= Nurit (film) =

Nurit (נורית) is a 1972 Israeli drama film written, produced and directed by George Ovadiah.

It sold 702,000 tickets and is the 13th most watched Israeli film ever.

In 1983 the sequel, Nurit 2 was released.

==Plot==
Shoshana (Yona Elian), a rich young woman from Tiberias loves Moshe (Sasi Keshet), a poor truck driver from Tel Aviv. They intend to marry, but Nissim, her father (Jacques Cohen), forbids it. They intend to take advantage of Nissim's business trip to Argentina to fulfill their romantic wishes. But an unfortunate mishap happens when Shoshana hears on the radio that Moshe has been involved in an accident and she thinks he was killed. She sets off to the Sea of Galilee, planning to commit suicide like her mother did years ago.

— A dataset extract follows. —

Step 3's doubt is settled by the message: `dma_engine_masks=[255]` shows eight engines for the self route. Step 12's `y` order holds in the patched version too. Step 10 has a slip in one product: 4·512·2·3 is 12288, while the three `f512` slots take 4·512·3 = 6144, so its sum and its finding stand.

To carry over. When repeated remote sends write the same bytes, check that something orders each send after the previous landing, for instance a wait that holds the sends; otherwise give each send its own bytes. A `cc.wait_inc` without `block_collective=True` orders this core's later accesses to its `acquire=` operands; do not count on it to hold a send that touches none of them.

At the last minute she changes her mind. She is hit by a car driven by three musicians and loses her eyesight. The three men take care of her and Nurit, her young baby from Moshe. They become street entertainers: the men play music, Shoshana sings and Nurit dances. Meanwhile Moshe changes his name to Mike and becomes a famous singer. Shoshana eventually has eye surgery, regains her eyesight, and marries Mike.